The Panopticon
The Panopticon is helpful for understanding the new power and possibilities of social media for kid marketers. On social media, “people influence people,” according to Mark Zuckerberg, founder and CEO of Facebook. “It’s no longer just about messages … broadcasted out by companies, but increasingly about information … shared between friends.” Social network friends market to each other, in other words, as “viral” tactics (also known as “word-of-mouth” and “buzz” tactics) seamlessly weave brands and commercial messages into communications among them. Users become “fans” and “friends” of brands, and get their friends to do the same; they share across their networks branded contests, quizzes, games, applications, and “widgets” – mini-applications whose viral power makes them, according to one industry insider, possibly the highest expression so far of online marketing in the post-advertising age. They create branded videos, songs, stories, poems, and photographs at company websites and virally distribute them to friends. And these are just a few examples from a huge and growing array of viral strategies.
Marketing as marketing disappears within the viral networks of social media platforms.

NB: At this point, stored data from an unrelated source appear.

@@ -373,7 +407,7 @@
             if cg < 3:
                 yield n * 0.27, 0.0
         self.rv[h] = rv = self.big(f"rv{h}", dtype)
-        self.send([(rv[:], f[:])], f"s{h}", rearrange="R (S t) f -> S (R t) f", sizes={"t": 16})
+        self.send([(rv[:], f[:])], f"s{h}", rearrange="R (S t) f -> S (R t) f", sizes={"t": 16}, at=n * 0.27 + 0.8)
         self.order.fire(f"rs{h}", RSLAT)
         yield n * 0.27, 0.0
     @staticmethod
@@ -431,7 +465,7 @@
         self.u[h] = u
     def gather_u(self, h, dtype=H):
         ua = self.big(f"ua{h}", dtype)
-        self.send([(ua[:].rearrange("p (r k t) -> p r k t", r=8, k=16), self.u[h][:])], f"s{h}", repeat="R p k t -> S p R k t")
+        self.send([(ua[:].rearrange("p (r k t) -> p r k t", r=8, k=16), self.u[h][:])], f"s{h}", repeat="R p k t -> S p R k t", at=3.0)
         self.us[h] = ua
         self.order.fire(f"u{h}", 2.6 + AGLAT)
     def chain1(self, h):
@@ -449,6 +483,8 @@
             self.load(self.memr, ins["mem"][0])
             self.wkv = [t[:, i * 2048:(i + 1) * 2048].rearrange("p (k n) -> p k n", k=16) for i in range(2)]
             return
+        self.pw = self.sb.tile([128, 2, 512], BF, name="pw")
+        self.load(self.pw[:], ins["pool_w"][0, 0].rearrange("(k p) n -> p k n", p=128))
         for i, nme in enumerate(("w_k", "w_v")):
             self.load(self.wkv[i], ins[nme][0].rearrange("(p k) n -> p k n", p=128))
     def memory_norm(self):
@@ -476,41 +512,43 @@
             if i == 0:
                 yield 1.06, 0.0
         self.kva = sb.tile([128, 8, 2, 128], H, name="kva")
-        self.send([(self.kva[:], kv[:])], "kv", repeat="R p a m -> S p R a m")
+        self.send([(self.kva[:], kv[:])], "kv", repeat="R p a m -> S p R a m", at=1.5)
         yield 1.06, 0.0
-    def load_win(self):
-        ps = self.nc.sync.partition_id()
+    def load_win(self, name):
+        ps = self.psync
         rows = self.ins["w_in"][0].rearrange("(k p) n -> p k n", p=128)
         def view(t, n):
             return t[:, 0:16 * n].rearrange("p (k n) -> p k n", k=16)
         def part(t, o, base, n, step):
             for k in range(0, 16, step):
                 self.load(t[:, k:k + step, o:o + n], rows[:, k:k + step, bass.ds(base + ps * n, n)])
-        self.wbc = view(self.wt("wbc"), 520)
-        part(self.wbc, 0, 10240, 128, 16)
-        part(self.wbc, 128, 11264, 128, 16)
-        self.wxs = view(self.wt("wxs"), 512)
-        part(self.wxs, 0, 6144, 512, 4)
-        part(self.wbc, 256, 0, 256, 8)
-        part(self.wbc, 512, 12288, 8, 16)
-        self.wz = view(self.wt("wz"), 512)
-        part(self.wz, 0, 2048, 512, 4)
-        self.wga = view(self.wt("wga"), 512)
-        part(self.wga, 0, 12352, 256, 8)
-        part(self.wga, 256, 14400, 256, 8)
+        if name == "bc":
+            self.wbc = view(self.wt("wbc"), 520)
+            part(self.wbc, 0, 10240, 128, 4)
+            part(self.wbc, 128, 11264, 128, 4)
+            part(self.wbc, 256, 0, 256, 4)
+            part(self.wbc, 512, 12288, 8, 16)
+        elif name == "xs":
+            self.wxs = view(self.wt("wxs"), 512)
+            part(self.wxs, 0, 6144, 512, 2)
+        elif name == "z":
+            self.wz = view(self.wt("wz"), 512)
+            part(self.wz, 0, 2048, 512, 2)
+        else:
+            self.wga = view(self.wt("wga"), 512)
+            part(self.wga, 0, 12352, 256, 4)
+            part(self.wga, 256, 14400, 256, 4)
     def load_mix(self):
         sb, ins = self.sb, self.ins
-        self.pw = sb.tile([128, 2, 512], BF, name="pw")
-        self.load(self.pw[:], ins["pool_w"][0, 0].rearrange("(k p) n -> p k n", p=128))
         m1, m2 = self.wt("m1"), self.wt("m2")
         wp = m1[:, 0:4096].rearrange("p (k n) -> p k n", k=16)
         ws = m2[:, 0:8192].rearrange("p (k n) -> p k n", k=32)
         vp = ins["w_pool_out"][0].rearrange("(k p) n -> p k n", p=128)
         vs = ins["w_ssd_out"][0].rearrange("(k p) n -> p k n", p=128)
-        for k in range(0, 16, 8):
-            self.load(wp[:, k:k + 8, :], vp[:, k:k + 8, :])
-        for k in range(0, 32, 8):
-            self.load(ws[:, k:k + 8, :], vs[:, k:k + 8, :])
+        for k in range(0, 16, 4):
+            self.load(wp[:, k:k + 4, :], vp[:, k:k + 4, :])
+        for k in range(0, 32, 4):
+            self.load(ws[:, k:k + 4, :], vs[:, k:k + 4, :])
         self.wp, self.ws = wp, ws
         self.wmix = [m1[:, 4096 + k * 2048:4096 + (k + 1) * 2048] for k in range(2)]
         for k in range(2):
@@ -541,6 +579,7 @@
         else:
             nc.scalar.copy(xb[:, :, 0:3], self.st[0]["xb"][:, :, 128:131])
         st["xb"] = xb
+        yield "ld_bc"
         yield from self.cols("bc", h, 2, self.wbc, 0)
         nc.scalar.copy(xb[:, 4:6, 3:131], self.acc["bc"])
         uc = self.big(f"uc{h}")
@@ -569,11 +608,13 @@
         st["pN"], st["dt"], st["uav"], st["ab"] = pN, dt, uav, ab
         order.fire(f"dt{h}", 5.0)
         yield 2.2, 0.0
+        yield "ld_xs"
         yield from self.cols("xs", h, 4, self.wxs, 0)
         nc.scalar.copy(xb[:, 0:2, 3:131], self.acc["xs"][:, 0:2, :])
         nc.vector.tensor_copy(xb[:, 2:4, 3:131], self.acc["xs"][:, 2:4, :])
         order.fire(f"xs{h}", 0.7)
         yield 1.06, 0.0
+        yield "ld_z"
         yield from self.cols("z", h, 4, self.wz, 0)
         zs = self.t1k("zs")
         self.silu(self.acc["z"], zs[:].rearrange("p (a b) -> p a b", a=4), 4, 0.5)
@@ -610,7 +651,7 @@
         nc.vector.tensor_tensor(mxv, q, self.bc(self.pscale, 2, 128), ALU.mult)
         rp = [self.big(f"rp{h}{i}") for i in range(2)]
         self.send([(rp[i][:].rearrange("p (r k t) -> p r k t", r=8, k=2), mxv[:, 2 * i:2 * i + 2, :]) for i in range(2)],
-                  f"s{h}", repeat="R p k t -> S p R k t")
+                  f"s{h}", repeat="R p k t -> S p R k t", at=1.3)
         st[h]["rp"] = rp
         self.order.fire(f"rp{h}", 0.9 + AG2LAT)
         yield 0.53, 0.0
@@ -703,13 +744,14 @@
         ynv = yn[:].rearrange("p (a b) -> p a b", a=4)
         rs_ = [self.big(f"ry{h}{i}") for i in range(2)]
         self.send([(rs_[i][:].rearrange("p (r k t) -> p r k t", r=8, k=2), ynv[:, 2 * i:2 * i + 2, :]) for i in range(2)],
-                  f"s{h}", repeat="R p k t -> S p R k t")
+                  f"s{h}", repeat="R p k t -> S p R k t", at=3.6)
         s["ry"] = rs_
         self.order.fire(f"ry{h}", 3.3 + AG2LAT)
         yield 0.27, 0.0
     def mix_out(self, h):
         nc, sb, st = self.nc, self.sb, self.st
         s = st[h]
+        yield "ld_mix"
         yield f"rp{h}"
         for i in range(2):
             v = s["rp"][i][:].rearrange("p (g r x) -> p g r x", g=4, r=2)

Boundaries are broken down between marketers and kids (as kids market to each other); between content and advertising (as advertising now infuses, rather than interrupts, content); and between kids’ lives and entertainment (as their lives now become the content of that entertainment). It is truly the “perfection of [marketers’] power.” Kids, like the prisoners in the Panopticon, now bear the power marketing holds over them, and the marketers, like the Panopticon’s guards, drop from view, their power now automatic and self-executing, all the greater for its invisibility.